REQUIRED ACTION: Each record below needs to be written out exactly as it reads.

RECORDS TO PROCESS:
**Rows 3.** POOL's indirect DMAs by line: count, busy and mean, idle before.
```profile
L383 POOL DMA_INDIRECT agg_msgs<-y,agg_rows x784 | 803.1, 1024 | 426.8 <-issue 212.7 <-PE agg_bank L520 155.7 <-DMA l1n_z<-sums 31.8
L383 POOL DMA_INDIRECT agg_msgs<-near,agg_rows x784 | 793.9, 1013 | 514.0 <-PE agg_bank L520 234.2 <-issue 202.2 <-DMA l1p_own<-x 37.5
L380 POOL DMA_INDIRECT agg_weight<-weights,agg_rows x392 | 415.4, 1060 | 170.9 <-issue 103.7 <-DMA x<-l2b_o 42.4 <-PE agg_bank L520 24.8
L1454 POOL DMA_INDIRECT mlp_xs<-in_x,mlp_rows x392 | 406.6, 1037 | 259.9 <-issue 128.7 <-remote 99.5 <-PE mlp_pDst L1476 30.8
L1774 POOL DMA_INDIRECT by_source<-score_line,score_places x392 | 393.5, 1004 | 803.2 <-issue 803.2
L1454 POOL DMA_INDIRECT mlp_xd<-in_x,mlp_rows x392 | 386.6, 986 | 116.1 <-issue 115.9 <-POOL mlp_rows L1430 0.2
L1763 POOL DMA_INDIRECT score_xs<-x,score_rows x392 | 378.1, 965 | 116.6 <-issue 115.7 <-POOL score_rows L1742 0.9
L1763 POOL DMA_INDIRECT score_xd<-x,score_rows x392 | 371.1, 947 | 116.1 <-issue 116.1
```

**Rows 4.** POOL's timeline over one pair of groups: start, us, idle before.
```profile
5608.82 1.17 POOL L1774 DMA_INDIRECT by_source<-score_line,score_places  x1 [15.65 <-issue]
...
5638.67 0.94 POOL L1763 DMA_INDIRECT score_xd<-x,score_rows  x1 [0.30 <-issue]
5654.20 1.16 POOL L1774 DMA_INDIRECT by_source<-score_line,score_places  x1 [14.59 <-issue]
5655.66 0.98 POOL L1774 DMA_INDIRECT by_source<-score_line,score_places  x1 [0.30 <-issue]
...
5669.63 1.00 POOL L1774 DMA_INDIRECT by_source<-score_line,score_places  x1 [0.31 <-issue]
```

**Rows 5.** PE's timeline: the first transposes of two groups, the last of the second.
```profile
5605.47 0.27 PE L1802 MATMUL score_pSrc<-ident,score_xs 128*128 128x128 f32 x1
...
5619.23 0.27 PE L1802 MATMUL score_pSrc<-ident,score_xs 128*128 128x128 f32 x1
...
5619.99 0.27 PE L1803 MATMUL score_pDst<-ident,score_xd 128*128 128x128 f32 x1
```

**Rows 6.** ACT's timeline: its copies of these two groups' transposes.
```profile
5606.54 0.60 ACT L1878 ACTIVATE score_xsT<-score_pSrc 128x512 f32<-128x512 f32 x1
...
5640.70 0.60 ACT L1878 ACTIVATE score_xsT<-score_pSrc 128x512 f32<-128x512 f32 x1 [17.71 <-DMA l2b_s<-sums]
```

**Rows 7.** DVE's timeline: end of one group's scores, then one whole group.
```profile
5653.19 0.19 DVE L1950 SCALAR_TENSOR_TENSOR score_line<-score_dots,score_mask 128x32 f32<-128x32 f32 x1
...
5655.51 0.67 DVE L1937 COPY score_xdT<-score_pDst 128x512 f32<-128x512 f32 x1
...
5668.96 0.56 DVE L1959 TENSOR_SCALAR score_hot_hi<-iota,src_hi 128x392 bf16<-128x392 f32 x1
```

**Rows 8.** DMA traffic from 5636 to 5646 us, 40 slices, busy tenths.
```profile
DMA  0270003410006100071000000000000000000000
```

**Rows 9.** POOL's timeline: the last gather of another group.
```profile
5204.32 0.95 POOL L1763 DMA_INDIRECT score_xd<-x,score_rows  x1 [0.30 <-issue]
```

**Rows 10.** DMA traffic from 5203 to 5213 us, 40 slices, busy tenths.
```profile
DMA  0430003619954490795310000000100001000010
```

WRITTEN SOLUTION:
**Rows 3.** POOL's indirect DMAs by line: count, busy and mean, idle before.
```profile
L383 POOL DMA_INDIRECT agg_msgs<-y,agg_rows x784 | 803.1, 1024 | 426.8 <-issue 212.7 <-PE agg_bank L520 155.7 <-DMA l1n_z<-sums 31.8
L383 POOL DMA_INDIRECT agg_msgs<-near,agg_rows x784 | 793.9, 1013 | 514.0 <-PE agg_bank L520 234.2 <-issue 202.2 <-DMA l1p_own<-x 37.5
L380 POOL DMA_INDIRECT agg_weight<-weights,agg_rows x392 | 415.4, 1060 | 170.9 <-issue 103.7 <-DMA x<-l2b_o 42.4 <-PE agg_bank L520 24.8
L1454 POOL DMA_INDIRECT mlp_xs<-in_x,mlp_rows x392 | 406.6, 1037 | 259.9 <-issue 128.7 <-remote 99.5 <-PE mlp_pDst L1476 30.8
L1774 POOL DMA_INDIRECT by_source<-score_line,score_places x392 | 393.5, 1004 | 803.2 <-issue 803.2
L1454 POOL DMA_INDIRECT mlp_xd<-in_x,mlp_rows x392 | 386.6, 986 | 116.1 <-issue 115.9 <-POOL mlp_rows L1430 0.2
L1763 POOL DMA_INDIRECT score_xs<-x,score_rows x392 | 378.1, 965 | 116.6 <-issue 115.7 <-POOL score_rows L1742 0.9
L1763 POOL DMA_INDIRECT score_xd<-x,score_rows x392 | 371.1, 947 | 116.1 <-issue 116.1
```

**Rows 4.** POOL's timeline over one pair of groups: start, us, idle before.
```profile
5608.82 1.17 POOL L1774 DMA_INDIRECT by_source<-score_line,score_places  x1 [15.65 <-issue]
...
5638.67 0.94 POOL L1763 DMA_INDIRECT score_xd<-x,score_rows  x1 [0.30 <-issue]
5654.20 1.16 POOL L1774 DMA_INDIRECT by_source<-score_line,score_places  x1 [14.59 <-issue]
5655.66 0.98 POOL L1774 DMA_INDIRECT by_source<-score_line,score_places  x1 [0.30 <-issue]
...
5669.63 1.00 POOL L1774 DMA_INDIRECT by_source<-score_line,score_places  x1 [0.31 <-issue]
```

**Rows 5.** PE's timeline: the first transposes of two groups, the last of the second.
```profile
5605.47 0.27 PE L1802 MATMUL score_pSrc<-ident,score_xs 128*128 128x128 f32 x1
...
5619.23 0.27 PE L1802 MATMUL score_pSrc<-ident,score_xs 128*128 128x128 f32 x1
...
5619.99 0.27 PE L1803 MATMUL score_pDst<-ident,score_xd 128*128 128x128 f32 x1
```

**Rows 6.** ACT's timeline: its copies of these two groups' transposes.
```profile
5606.54 0.60 ACT L1878 ACTIVATE score_xsT<-score_pSrc 128x512 f32<-128x512 f32 x1
...
5640.70 0.60 ACT L1878 ACTIVATE score_xsT<-score_pSrc 128x512 f32<-128x512 f32 x1 [17.71 <-DMA l2b_s<-sums]
```

**Rows 7.** DVE's timeline: end of one group's scores, then one whole group.
```profile
5653.19 0.19 DVE L1950 SCALAR_TENSOR_TENSOR score_line<-score_dots,score_mask 128x32 f32<-128x32 f32 x1
...
5655.51 0.67 DVE L1937 COPY score_xdT<-score_pDst 128x512 f32<-128x512 f32 x1
...
5668.96 0.56 DVE L1959 TENSOR_SCALAR score_hot_hi<-iota,src_hi 128x392 bf16<-128x392 f32 x1
```

**Rows 8.** DMA traffic from 5636 to 5646 us, 40 slices, busy tenths.
```profile
DMA  0270003410006100071000000000000000000000
```

**Rows 9.** POOL's timeline: the last gather of another group.
```profile
5204.32 0.95 POOL L1763 DMA_INDIRECT score_xd<-x,score_rows  x1 [0.30 <-issue]
```

**Rows 10.** DMA traffic from 5203 to 5213 us, 40 slices, busy tenths.
```profile
DMA  0430003619954490795310000000100001000010
```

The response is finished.